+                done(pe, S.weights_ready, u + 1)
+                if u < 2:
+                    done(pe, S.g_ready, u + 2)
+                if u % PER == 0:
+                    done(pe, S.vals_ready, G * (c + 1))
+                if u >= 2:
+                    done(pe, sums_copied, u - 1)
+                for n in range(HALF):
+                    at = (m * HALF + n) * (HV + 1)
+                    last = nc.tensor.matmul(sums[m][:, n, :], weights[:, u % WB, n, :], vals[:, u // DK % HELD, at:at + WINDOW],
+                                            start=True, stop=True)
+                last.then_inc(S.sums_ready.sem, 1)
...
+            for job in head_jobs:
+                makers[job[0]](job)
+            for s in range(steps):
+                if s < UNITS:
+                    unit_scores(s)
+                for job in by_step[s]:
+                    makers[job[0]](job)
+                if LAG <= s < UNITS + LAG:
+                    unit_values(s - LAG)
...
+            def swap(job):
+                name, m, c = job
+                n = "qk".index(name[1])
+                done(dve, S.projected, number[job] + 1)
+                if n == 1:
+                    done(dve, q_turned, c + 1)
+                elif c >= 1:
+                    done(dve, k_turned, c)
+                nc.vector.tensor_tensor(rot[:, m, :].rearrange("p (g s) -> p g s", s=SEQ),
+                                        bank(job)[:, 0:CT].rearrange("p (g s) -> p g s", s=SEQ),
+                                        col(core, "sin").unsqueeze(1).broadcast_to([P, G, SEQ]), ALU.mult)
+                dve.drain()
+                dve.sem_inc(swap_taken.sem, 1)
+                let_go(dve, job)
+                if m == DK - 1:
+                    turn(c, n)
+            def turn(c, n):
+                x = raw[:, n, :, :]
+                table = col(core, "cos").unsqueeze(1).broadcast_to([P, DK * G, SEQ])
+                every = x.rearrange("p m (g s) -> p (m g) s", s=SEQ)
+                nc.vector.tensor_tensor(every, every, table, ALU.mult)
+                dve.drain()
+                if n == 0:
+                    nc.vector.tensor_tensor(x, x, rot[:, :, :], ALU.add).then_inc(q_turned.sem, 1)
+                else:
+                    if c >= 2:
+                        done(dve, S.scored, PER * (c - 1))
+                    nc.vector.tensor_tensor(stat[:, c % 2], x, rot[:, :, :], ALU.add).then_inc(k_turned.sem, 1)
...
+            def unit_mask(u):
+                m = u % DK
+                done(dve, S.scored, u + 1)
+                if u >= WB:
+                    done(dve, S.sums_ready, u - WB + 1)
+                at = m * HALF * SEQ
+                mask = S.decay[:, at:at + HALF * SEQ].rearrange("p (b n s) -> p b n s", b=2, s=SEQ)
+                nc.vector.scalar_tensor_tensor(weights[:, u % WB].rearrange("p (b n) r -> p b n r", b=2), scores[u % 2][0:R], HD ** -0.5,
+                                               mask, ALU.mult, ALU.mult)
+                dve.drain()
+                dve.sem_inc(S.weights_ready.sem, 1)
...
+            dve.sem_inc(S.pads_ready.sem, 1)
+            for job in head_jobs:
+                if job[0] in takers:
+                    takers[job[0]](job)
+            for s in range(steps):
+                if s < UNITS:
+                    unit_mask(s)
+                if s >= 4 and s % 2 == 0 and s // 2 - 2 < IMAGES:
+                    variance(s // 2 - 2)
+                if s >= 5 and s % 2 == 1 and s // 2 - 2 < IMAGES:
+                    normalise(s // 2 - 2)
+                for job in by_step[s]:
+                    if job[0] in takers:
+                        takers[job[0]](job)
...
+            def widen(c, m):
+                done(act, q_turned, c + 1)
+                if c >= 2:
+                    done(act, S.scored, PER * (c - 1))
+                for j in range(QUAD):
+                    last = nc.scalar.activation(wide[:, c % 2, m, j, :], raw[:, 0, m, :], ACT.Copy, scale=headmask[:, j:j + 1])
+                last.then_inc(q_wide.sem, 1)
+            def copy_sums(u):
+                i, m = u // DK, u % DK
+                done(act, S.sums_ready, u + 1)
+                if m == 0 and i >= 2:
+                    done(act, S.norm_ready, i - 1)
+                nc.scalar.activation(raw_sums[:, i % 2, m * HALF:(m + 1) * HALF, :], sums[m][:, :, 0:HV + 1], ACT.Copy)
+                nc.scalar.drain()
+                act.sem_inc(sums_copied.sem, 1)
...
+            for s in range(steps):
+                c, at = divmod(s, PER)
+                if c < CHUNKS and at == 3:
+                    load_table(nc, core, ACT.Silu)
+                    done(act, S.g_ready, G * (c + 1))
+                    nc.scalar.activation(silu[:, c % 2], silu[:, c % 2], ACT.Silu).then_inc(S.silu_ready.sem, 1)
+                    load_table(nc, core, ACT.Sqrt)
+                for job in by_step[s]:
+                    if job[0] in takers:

= = = = = = =

- **To do**
Repeat, word for word, the lines from the opening of the material through the line containing "vals[:, u //".

- **Answer to this task**
+                done(pe, S.weights_ready, u + 1)
+                if u < 2:
+                    done(pe, S.g_ready, u + 2)
+                if u % PER == 0:
+                    done(pe, S.vals_ready, G * (c + 1))
+                if u >= 2:
+                    done(pe, sums_copied, u - 1)
+                for n in range(HALF):
+                    at = (m * HALF + n) * (HV + 1)
+                    last = nc.tensor.matmul(sums[m][:, n, :], weights[:, u % WB, n, :], vals[:, u // DK % HELD, at:at + WINDOW],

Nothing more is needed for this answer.